### Required work
From the entries below, copy exactly the lines from the one that contains "prediction was wrong.**" through the one that contains "The prediction was 332.5", both included, and only those.

### Provided records
▬▬▬▬▬▬▬▬▬▬
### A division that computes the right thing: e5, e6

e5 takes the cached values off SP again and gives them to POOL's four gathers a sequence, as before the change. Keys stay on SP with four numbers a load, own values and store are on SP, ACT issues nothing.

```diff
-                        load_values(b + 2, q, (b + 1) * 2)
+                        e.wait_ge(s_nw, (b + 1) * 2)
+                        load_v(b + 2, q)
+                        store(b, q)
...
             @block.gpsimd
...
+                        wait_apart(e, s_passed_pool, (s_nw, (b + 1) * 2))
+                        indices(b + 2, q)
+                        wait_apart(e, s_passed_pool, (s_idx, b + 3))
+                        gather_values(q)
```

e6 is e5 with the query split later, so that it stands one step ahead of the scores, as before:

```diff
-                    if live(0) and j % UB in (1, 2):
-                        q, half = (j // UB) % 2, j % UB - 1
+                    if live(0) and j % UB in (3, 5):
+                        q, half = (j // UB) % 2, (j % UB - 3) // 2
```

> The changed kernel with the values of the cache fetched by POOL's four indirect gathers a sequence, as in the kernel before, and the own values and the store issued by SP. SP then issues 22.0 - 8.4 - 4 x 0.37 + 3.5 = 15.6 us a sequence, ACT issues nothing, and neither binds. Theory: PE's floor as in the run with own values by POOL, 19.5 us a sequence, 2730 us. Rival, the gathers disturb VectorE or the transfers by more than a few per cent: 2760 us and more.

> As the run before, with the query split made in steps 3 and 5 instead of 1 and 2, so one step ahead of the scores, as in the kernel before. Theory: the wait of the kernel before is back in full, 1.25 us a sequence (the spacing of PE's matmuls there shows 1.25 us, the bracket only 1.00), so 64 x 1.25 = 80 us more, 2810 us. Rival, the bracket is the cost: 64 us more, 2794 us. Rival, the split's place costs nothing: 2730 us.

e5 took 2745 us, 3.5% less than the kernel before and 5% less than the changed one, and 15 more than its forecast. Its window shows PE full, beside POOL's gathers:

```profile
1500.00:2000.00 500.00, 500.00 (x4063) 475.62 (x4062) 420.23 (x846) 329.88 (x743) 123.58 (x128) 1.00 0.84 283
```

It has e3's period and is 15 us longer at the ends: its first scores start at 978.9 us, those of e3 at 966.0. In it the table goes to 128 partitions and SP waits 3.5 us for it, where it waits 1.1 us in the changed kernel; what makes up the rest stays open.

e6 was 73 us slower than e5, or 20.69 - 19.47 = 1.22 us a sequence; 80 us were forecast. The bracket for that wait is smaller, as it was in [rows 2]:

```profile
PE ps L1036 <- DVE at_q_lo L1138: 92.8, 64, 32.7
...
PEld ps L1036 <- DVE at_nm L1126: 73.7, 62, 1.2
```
▬▬▬▬▬▬▬▬▬▬
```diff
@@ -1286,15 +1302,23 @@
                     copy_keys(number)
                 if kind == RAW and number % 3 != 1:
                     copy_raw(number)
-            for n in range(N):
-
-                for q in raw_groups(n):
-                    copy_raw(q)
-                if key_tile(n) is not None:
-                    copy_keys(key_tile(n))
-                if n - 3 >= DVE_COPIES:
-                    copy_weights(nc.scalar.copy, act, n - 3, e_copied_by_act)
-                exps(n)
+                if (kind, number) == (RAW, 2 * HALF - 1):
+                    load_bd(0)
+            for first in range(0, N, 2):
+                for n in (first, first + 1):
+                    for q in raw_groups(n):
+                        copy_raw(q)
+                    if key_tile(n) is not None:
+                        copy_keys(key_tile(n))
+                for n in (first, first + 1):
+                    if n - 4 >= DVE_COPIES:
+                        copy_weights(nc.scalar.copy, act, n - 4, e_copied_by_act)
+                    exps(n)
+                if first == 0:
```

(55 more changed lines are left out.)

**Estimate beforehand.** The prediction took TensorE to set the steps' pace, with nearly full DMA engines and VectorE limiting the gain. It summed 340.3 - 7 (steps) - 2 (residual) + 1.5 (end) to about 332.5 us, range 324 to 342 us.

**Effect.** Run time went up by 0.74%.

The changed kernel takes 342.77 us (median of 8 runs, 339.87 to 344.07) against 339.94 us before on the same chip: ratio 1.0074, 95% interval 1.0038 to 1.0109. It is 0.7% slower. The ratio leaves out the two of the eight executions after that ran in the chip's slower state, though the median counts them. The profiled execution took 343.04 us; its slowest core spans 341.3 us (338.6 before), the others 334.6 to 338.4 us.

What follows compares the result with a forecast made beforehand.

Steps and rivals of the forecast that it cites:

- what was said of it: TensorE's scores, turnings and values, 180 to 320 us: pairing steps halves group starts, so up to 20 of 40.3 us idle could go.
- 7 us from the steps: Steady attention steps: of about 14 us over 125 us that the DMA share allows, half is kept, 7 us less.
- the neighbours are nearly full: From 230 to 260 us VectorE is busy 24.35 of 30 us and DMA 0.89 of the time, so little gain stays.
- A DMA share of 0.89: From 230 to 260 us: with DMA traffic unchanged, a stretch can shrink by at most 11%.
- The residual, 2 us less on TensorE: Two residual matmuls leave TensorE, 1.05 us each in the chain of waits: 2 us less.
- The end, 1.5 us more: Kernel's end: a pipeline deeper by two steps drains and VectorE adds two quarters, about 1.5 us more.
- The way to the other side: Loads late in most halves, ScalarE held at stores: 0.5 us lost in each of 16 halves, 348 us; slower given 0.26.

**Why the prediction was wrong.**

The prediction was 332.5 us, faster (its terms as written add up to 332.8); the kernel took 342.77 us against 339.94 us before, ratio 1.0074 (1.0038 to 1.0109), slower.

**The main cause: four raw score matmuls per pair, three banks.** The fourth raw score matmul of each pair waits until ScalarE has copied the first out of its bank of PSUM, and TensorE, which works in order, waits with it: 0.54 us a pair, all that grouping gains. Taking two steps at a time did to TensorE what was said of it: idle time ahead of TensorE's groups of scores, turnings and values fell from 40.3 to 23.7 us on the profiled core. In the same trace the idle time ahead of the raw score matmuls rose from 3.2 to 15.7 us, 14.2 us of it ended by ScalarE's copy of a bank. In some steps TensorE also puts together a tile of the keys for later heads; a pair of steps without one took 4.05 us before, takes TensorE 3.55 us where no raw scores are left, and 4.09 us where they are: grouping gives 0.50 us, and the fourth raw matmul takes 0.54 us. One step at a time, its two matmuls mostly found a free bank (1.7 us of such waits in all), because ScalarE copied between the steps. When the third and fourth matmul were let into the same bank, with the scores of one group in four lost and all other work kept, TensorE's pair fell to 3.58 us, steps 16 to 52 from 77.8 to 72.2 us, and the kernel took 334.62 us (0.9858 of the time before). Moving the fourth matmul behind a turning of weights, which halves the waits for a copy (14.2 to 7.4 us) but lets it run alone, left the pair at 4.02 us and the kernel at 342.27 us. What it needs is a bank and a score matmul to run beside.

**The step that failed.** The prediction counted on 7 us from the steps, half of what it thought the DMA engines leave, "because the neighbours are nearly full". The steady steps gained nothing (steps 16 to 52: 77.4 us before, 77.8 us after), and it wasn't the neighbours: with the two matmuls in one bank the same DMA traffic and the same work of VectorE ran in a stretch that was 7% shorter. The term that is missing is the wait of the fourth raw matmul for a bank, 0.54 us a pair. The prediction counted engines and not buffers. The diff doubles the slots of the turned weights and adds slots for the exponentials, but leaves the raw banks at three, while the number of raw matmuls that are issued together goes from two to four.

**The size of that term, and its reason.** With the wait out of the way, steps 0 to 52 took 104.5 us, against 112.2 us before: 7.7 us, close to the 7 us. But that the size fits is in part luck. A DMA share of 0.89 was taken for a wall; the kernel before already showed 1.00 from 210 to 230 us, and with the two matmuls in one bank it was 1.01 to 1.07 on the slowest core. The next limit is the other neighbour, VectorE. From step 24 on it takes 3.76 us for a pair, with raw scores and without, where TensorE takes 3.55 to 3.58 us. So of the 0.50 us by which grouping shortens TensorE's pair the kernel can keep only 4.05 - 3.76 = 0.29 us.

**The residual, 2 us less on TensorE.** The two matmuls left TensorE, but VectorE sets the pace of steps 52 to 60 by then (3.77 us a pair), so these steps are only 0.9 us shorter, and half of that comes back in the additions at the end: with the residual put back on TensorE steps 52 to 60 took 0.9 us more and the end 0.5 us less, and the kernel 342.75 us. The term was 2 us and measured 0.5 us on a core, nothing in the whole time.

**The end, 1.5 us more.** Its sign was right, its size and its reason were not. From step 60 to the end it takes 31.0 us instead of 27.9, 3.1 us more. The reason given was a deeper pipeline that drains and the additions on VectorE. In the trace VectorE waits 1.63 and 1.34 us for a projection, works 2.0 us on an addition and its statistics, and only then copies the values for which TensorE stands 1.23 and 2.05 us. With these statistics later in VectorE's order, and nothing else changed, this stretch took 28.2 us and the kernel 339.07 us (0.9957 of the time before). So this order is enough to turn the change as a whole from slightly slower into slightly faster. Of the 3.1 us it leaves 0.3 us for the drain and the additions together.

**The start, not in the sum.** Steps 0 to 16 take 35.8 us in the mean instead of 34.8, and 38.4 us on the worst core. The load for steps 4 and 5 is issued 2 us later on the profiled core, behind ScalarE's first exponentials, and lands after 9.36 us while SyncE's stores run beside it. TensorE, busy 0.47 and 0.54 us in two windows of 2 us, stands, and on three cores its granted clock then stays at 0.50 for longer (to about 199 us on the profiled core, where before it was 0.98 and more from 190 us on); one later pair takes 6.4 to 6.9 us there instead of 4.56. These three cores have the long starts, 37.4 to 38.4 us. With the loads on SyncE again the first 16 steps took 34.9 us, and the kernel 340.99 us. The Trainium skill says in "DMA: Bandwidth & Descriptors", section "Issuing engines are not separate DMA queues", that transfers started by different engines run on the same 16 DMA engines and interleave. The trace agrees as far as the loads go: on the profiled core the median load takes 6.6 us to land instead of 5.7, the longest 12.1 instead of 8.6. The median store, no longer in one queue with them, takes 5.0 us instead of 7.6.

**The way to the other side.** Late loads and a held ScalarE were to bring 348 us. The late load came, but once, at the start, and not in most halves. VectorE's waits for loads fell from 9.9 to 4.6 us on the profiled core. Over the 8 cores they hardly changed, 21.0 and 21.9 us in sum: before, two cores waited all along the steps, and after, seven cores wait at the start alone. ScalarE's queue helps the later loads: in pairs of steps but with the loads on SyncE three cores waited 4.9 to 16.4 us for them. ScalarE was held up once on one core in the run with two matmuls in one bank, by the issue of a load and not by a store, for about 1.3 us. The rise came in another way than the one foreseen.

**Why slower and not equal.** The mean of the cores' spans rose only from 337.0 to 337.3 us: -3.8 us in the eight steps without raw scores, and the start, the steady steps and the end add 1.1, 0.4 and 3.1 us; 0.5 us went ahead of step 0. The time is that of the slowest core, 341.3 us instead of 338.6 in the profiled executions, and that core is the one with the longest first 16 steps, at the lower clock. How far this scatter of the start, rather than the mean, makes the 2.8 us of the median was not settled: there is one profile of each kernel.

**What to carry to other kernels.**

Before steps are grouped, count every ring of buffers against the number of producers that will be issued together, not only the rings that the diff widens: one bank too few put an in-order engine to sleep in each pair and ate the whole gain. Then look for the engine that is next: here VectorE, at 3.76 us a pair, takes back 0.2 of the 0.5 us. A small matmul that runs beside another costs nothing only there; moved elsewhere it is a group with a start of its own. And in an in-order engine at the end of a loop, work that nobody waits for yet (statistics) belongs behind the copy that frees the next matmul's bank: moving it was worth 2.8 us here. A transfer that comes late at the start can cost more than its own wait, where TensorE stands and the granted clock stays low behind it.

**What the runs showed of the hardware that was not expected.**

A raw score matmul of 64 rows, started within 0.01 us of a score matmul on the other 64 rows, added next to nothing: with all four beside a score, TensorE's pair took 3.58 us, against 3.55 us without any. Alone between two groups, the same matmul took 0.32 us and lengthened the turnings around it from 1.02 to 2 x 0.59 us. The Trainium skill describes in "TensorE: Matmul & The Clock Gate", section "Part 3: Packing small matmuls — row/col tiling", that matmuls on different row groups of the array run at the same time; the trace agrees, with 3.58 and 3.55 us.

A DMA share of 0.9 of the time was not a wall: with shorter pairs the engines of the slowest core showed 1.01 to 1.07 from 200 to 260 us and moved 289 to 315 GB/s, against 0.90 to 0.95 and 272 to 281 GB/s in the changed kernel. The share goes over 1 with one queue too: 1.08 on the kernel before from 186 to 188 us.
▬▬▬▬▬▬▬▬▬▬
### Expected output
**Why the prediction was wrong.**

The prediction was 332.5 us, faster (its terms as written add up to 332.8); the kernel took 342.77 us against 339.94 us before, ratio 1.0074 (1.0038 to 1.0109), slower.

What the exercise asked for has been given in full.